Lev Vygotsky(1896 — 1934)

Lev Vygotsky

Union soviétique, Empire russe

6 min read

SciencesSocietyPsychologuePédagogue20th CenturyFirst half of the 20th century, revolutionary Russia and the Soviet Union of the 1920s-1930s

Soviet psychologist of Belarusian origin, founder of the cultural-historical approach to the development of the mind. He showed that higher mental functions are built through social interactions and language. He died prematurely of tuberculosis at the age of 37.

Frequently asked questions

Lev Vygotsky (1896‑1934) was a Soviet psychologist who revolutionized our understanding of how the human mind develops. The key point to remember is that he founded the cultural‑historical approach, according to which our higher mental abilities – language, memory, reasoning – are built first through social interactions before becoming internal. Against the idea that intelligence is purely innate, he showed that culture and education play a central role. Despite dying young at 37, his work profoundly influenced modern teaching.

Famous Quotes

« What a child can do today in collaboration, they will be able to do alone tomorrow.»

Key Facts

  • Born in 1896 in Orsha (Russian Empire, present-day Belarus)
  • Publishes 'Thought and Language', his major work, in 1934
  • Develops the concept of the zone of proximal development (ZPD)
  • Founds the cultural-historical approach to developmental psychology
  • Dies of tuberculosis in 1934 in Moscow, at only 37 years old

Works & Achievements

The Psychology of Art (1925)

His doctoral thesis, which analyzes how a work of art transforms human emotions. It already foreshadows his social vision of the mind.

The Historical Meaning of the Crisis in Psychology (1927)

A major methodological essay in which Vygotsky argues for a unified, scientific psychology that moves beyond the rival schools of his time.

The History of the Development of Higher Psychological Functions (1931)

A central work setting out his “genetic law”: the higher functions of the mind arise first in social relationships before becoming internal.

Thought and Language (1934)

His most famous book, which explores the links between thought and word and introduces the notion of the zone of proximal development.

Theory of the Zone of Proximal Development (1933)

A founding concept for modern teaching: good instruction should aim at what a child can do with help, in order to draw them toward independence.
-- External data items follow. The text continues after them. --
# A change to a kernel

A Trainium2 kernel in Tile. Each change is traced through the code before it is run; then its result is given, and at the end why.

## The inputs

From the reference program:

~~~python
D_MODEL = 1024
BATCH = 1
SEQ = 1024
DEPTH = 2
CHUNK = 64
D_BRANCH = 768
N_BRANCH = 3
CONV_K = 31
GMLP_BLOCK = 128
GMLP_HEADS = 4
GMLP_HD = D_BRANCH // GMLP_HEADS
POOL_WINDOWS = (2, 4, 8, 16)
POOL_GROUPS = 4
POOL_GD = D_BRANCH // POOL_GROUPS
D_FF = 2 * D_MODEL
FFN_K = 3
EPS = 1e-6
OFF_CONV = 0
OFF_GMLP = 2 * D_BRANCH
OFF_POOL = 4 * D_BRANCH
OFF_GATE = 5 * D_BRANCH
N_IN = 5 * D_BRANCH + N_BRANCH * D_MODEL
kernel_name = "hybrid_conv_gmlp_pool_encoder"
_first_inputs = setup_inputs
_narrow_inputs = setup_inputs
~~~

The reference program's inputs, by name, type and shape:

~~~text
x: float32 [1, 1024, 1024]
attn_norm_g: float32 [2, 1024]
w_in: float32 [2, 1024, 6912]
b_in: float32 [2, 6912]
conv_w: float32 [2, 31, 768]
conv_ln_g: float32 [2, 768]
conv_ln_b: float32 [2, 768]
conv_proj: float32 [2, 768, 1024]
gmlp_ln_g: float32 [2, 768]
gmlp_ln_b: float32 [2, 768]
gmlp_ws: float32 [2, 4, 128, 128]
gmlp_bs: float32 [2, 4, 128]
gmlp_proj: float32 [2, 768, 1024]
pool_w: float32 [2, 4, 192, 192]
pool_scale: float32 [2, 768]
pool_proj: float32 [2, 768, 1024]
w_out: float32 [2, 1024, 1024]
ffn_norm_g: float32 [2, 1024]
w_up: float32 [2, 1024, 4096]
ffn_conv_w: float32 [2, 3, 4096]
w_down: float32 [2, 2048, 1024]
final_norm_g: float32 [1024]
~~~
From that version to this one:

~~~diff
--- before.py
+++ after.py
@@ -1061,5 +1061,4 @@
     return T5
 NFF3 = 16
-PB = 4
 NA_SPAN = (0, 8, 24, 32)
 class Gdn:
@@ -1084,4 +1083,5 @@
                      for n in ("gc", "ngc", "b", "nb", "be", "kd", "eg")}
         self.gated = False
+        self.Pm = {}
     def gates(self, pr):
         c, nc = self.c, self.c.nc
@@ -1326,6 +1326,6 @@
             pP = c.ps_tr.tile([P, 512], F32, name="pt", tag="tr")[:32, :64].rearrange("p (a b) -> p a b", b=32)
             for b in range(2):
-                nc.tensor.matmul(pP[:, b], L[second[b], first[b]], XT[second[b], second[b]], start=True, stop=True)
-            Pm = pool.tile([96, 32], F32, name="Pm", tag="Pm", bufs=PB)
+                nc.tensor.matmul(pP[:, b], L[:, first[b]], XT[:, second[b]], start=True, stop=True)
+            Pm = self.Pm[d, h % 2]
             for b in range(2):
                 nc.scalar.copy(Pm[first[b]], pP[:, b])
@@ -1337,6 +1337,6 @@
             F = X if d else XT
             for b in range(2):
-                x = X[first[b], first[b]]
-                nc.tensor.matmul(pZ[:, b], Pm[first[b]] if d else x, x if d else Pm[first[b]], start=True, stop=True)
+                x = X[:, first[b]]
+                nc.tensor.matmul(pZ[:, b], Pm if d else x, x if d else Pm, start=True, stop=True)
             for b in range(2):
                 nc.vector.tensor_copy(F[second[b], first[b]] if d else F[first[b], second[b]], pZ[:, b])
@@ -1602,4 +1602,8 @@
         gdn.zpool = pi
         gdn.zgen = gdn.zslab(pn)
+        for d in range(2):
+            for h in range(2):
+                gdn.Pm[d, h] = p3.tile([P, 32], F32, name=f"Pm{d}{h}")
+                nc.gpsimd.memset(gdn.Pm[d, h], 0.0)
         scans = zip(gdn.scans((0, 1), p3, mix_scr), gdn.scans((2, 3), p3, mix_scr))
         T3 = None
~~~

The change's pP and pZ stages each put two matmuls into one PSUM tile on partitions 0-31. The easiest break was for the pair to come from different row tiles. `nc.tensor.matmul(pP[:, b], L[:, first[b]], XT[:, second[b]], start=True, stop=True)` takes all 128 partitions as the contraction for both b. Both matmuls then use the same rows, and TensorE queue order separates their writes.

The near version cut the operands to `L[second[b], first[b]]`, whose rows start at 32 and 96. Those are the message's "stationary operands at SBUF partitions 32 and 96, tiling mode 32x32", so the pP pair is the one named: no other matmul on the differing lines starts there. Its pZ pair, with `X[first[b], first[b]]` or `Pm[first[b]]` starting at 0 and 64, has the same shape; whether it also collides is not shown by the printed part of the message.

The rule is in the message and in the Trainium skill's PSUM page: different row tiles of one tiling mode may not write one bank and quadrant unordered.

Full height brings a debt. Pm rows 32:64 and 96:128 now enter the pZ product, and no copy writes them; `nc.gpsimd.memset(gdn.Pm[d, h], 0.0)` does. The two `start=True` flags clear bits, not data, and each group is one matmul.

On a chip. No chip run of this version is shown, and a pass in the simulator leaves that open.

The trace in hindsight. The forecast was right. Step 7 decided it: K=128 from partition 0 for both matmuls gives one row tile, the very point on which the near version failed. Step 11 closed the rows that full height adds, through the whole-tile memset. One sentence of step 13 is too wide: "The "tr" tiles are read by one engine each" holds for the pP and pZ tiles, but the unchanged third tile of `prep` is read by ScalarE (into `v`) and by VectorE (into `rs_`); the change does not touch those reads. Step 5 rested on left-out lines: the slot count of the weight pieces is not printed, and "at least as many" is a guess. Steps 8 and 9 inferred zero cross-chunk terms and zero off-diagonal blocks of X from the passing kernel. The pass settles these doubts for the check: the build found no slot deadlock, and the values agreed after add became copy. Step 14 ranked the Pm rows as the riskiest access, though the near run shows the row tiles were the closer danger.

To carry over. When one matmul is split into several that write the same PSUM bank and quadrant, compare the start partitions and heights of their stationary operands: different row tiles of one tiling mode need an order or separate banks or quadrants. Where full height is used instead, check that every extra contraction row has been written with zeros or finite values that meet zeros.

Studies on Defectology (1924-1934)

Pioneering work on the education of children with disabilities, based on their abilities rather than their deficiencies.

Anecdotes

Vygotsky received no university training as a psychologist: he studied law and literature in Moscow. It was a lecture he gave in 1924 in Petrograd on the psychology of consciousness that dazzled his peers and opened the doors of the Institute of Psychology in Moscow to him.
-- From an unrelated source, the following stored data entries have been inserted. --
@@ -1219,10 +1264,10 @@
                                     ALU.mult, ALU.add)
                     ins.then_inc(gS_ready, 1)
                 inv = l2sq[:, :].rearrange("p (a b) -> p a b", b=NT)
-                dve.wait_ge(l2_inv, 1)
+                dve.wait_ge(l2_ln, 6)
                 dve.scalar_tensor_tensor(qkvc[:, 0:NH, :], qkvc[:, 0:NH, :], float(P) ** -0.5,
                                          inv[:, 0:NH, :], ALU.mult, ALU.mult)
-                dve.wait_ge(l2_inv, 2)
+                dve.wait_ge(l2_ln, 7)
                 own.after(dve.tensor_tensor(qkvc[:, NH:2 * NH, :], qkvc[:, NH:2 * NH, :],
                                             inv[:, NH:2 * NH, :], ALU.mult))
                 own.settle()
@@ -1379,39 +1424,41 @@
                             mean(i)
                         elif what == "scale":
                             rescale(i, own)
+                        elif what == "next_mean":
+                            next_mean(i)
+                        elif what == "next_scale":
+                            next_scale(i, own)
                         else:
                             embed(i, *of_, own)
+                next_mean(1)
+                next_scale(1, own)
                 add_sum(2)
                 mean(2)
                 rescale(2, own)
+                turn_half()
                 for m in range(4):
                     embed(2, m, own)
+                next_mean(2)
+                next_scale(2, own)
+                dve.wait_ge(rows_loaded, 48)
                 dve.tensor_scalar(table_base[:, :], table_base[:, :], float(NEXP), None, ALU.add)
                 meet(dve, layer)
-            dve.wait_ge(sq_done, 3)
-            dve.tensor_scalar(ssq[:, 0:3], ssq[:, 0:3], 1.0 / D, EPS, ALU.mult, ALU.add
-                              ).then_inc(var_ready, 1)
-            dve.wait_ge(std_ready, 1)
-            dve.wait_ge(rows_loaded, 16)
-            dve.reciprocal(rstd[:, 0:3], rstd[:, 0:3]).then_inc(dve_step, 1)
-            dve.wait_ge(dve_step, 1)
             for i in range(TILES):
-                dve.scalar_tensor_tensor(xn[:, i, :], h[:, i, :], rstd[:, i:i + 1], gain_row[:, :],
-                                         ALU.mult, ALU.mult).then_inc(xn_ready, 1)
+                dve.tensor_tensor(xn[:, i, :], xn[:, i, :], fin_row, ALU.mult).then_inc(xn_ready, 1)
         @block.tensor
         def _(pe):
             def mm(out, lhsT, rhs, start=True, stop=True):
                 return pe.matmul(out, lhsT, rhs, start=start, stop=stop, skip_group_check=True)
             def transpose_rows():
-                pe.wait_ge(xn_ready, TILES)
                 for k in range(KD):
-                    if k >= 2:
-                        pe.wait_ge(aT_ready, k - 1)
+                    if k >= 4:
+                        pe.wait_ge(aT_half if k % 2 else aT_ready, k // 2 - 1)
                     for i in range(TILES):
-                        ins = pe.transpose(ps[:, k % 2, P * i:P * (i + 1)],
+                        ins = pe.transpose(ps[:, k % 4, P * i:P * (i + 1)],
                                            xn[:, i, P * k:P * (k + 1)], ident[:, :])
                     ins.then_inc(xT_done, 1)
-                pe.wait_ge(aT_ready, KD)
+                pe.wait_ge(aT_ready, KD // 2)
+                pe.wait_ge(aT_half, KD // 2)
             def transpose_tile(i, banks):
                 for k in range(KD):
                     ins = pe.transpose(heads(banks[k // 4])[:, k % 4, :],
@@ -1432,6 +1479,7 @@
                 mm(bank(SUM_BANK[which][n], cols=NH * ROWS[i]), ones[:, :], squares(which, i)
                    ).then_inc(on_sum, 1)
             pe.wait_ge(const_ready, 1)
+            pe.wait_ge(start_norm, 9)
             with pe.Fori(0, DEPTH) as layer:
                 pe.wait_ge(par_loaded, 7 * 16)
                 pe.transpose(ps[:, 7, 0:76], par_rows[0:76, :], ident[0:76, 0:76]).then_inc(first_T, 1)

His early thesis was on Shakespeare's Hamlet. Throughout his life, Vygotsky was passionate about art and theater, convinced that emotions and imagination were as important as logic in the development of the mind.

To describe the gap between what a child can do alone and what they can achieve with the help of an adult, Vygotsky coined the concept of the “zone of proximal development,” one of the ideas most widely used today by teachers around the world.

Suffering from tuberculosis, Vygotsky knew he had little time left: he worked himself to exhaustion, sometimes dictating his texts from his hospital bed. He died at 37, leaving behind an unfinished but immense body of work.

After his death, his writings were banned in the USSR for some twenty years, deemed contrary to the official line. It was only in the 1960s, once translated into English, that he became world-famous.

Primary Sources

Thought and Language (Мышление и речь) (1934)
“Language does not serve as the expression of a ready-made thought. In becoming language, thought reorganizes and transforms itself. Thought is not merely expressed in words; it comes into existence through them.”
The History of the Development of the Higher Psychological Functions (1931)
“Every higher psychological function appears twice in the course of the child's development: first as a collective, social activity, then as an individual activity, as an inner property of the child's thought.”
The Psychology of Art (Психология искусства) (1925)
“Art is the social within us. The work of art transforms our personal and private feelings into shared emotions, common to all people.”
Thought and Language — the zone of proximal development (1934)
“What a child can do today in collaboration, he will be able to do alone tomorrow. The only good kind of education is that which marches ahead of development and leads it forward.”

Key Places

Orsha (Belarus)

Vygotsky's birthplace, located in present-day Belarus, then part of the Russian Empire.

Gomel

The city where Vygotsky grew up and cut his teeth as a teacher after finishing his studies, leading classes in psychology and literature.

University of Moscow

Vygotsky studied law here while also pursuing philosophy and history at a parallel free university.

Moscow Institute of Psychology

The research center where Vygotsky developed his cultural-historical approach and trained many students, such as Luria and Leontiev.

Petrograd (Saint Petersburg)

It was at a conference in this city in 1924 that Vygotsky drew attention with a brilliant lecture that launched his career.

Moscow

The city where Vygotsky carried out most of his research and where he died of tuberculosis in 1934.